Un señor de 43 años con unos ingresos de 60.000 euros brutos anuales puede adquirir hoy en España una vivienda de 250.000 euros con una hipoteca de 200.000 a pagar en 30 años. El BBVA, por ejemplo, le aplicaría un TAE del 2,31% con cuotas mensuales de 714 euros.

O sea, un ciudadano puede asumir una deuda equivalente al 333% de su PIB, pero un país no puede superar el 60%. Es tan absurdo ahora como lo era en 2009, pero hoy los que saben hacen la vista gorda; afortunadamente.

Y digo afortunadamente porque la nueva deuda se destinará a reforzar los programas sociales y sanitarios, cuya fragilidad como problema estructural del sistema ha quedado al desnudo en esta crisis.

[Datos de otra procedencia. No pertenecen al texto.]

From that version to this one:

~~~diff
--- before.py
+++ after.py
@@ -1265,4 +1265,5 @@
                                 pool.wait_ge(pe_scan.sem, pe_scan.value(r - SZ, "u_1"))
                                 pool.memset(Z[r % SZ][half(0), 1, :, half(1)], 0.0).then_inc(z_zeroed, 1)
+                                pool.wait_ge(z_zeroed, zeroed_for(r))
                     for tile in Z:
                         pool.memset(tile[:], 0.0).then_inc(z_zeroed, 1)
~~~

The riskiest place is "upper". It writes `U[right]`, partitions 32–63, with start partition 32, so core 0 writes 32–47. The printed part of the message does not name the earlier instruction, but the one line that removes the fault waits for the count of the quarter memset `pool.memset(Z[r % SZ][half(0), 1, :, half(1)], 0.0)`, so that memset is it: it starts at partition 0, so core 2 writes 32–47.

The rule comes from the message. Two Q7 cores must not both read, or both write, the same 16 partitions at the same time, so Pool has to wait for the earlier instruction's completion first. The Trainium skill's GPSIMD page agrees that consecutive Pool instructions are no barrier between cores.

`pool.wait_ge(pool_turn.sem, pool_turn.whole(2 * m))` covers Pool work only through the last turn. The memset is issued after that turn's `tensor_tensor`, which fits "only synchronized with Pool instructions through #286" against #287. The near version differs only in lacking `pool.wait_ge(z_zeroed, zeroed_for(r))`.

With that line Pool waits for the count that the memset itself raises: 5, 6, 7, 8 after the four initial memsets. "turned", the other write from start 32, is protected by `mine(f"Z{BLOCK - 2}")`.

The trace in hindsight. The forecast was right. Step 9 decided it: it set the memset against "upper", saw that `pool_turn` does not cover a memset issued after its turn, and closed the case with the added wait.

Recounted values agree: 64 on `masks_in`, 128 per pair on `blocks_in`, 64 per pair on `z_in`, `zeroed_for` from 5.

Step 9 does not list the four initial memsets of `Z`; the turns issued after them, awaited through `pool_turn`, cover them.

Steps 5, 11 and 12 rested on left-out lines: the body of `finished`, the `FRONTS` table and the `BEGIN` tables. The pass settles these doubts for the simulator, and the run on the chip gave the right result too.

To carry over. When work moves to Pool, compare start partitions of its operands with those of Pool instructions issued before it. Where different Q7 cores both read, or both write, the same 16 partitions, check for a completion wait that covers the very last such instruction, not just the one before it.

Qué más da si la deuda pública española sube hasta el 113% como especula el FMI. Si la máquina de fabricar dinero se combina con una moderación de los regalos fiscales a las empresas –80.000 millones anuales, como recordó el siempre didáctico Antón Costas el domingo pasado en televisión--, puede que ni siquiera lleguemos a esos niveles.

Esto es como una guerra, efectivamente. La mayor cota de deuda pública de la historia de España se registró durante el esfuerzo colonial de las dos guerras de Cuba; el segundo lugar en ese penoso ránking se alcanzó en la posguerra de los 40 del siglo pasado, mientras que en 2008 llegamos a otro récord. Parece que estamos a punto de anotar la cuarta marca.

¿Merece la pena endeudar a nuestros hijos y nietos con tal de mantener el Estado de dignidad, un pasito más allá que el Estado del bienestar?